Fifteen or twenty small flames produced lots of light. A little house out back was where they produced the gas.
You needed servants to tend this process.
(That wasn't the only little house out back where gas was produced. But I digress.)

FantasyLover ๐Ÿšซ

@PotomacBob

Also alcohol lamps.

"Oil" also included olive oil and flax seed oil, as well as other plant-based oils.

I didn't see the question answered, but coal oil is like kerosene.

jimq2 ๐Ÿšซ

@PotomacBob

If you want to experiment with carbide, go to a hobby shop and get some Bangsite for a Big-Bang Cannon from The Conestoga Company. Dump a little in water and it will immediately start making Acetylene. The cannons are a lot of fun too.

Mushroom ๐Ÿšซ

@PotomacBob

And in at least the major cities in the 1800s you had gas lighting (which is not the same as gaslighting).

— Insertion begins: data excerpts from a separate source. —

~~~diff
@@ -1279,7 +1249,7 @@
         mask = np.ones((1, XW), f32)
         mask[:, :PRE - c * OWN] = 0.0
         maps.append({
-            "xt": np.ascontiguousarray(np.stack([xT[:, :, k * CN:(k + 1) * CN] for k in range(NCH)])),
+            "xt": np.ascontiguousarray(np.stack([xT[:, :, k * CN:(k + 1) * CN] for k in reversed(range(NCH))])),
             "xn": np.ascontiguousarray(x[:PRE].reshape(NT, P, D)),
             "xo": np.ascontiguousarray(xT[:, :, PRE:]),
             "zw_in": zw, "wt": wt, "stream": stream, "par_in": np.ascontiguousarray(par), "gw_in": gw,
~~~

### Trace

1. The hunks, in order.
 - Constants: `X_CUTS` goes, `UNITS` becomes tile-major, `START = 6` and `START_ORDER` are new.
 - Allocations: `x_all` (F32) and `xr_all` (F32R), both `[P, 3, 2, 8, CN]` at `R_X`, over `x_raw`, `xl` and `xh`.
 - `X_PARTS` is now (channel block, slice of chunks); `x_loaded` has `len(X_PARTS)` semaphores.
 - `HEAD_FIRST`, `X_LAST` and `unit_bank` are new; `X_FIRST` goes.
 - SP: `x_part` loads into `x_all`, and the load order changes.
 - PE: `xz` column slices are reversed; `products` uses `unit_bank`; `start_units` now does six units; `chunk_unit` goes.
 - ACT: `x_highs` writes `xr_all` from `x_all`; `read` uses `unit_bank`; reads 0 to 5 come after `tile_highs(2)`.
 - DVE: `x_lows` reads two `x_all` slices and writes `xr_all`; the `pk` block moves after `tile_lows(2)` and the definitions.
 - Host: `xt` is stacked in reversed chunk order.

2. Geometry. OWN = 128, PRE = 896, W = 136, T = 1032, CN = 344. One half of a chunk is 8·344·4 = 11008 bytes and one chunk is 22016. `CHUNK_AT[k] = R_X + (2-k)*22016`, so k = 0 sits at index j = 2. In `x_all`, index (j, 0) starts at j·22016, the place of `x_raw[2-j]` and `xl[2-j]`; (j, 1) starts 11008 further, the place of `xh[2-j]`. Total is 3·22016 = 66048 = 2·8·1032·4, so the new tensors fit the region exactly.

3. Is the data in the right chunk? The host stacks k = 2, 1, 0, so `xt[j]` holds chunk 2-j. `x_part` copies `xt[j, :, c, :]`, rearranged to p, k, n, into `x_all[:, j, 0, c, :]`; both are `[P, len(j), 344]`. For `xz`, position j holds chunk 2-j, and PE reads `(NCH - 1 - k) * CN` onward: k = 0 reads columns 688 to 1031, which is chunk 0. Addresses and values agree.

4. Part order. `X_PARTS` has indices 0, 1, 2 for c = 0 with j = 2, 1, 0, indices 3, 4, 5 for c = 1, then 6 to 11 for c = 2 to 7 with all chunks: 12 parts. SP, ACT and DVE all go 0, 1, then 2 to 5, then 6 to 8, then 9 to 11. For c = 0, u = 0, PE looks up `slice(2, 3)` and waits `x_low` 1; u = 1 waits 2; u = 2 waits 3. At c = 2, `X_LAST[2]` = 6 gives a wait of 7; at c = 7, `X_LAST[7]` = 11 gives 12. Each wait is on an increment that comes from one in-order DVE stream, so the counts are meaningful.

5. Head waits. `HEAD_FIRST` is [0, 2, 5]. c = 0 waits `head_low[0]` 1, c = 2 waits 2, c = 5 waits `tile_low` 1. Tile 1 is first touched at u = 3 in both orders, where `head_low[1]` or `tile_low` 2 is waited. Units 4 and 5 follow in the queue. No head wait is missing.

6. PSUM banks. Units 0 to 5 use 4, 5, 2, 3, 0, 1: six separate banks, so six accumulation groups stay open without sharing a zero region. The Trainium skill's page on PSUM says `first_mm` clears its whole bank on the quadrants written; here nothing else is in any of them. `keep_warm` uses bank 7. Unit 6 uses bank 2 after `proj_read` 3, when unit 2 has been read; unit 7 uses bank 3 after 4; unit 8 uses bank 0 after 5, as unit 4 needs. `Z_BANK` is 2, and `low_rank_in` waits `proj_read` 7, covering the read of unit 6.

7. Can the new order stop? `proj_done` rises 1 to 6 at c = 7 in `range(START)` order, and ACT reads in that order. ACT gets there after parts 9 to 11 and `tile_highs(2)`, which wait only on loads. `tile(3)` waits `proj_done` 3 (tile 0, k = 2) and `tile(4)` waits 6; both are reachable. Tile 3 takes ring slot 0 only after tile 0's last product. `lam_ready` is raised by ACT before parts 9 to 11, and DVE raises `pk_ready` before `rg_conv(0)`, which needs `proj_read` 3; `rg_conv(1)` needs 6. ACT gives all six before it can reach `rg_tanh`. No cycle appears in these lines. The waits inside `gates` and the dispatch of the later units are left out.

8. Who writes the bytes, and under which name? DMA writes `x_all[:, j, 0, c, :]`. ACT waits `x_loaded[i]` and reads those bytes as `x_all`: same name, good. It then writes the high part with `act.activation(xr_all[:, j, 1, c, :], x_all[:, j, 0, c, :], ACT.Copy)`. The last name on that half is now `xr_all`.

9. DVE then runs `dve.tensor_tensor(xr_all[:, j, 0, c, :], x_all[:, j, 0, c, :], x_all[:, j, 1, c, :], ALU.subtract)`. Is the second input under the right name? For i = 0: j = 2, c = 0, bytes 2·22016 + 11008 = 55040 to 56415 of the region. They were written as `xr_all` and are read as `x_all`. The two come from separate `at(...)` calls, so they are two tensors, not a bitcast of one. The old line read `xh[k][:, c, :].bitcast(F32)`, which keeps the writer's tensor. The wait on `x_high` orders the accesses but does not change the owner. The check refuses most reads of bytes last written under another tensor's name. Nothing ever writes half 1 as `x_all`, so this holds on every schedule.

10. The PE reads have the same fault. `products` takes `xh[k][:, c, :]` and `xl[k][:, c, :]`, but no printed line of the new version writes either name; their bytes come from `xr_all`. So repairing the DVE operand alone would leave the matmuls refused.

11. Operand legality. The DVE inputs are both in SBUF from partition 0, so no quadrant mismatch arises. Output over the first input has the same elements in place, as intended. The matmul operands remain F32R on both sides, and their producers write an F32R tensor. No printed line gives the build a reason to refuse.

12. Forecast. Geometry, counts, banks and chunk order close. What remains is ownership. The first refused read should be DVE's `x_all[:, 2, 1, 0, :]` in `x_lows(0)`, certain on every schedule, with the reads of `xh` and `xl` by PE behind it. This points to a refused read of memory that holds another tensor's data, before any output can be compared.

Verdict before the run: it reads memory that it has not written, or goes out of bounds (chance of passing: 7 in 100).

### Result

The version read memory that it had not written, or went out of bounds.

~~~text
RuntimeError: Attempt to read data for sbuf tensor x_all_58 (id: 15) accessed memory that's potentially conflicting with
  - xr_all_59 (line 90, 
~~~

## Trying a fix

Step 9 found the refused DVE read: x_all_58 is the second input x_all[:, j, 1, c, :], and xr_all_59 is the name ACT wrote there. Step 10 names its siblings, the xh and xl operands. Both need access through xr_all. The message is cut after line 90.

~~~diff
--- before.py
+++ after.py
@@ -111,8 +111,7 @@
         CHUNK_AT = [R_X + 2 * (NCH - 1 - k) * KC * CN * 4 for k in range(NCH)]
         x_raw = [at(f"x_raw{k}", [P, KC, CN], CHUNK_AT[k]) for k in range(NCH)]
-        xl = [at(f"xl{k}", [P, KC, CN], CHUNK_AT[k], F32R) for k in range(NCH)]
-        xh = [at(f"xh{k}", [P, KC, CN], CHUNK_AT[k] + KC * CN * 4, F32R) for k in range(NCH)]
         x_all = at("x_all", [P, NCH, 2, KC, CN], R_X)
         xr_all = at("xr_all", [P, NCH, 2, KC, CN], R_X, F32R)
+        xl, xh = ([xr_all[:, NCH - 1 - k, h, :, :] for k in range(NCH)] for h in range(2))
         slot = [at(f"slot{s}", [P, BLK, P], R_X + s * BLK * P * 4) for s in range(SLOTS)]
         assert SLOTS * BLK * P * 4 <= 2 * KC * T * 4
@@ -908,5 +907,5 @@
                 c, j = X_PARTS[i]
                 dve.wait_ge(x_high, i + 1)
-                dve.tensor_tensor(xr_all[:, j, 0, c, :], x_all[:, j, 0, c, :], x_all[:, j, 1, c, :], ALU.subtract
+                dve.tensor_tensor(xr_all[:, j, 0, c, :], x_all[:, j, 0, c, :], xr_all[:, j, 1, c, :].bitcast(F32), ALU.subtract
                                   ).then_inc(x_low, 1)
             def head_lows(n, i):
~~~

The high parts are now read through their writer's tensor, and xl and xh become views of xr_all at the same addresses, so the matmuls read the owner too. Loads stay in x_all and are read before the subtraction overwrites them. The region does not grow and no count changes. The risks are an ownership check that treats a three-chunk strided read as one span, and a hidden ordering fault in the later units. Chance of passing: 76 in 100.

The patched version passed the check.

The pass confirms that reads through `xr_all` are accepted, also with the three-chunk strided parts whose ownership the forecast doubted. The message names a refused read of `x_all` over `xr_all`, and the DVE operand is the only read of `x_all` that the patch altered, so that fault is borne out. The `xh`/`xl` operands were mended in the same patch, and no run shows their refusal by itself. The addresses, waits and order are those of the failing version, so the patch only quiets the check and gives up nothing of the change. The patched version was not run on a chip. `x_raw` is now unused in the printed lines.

Philadelphia, New York, Baltimore, Boston, and other major cities had "gas companies" that typically distributed goal gas or wood gas for the purposes of lighting. And with the invention of the gas mantle in 1890, they briefly became very popular. Even more so than the new "Edison bulb" as the early electric lights were rather dim and the mantle lights could be incredibly bright.

Redsliver ๐Ÿšซ

@PotomacBob

I didn't see anyone mention rushlights. (Not sure if should be one word or two but spellcheck likes one.)

Made from rushes (the swamp grass): the dried out stalks are rolled in some sort of oil or fat and then left to dry or congeal. Place them in some sort of holder and they'll burn slowly like thin candles. These were cheap options even in places big enough to have candlemakers. They were used at least as far back as the Roman republic and mentioned to be in still in use in poorer neighborhoods in The Count of Monte Cristo.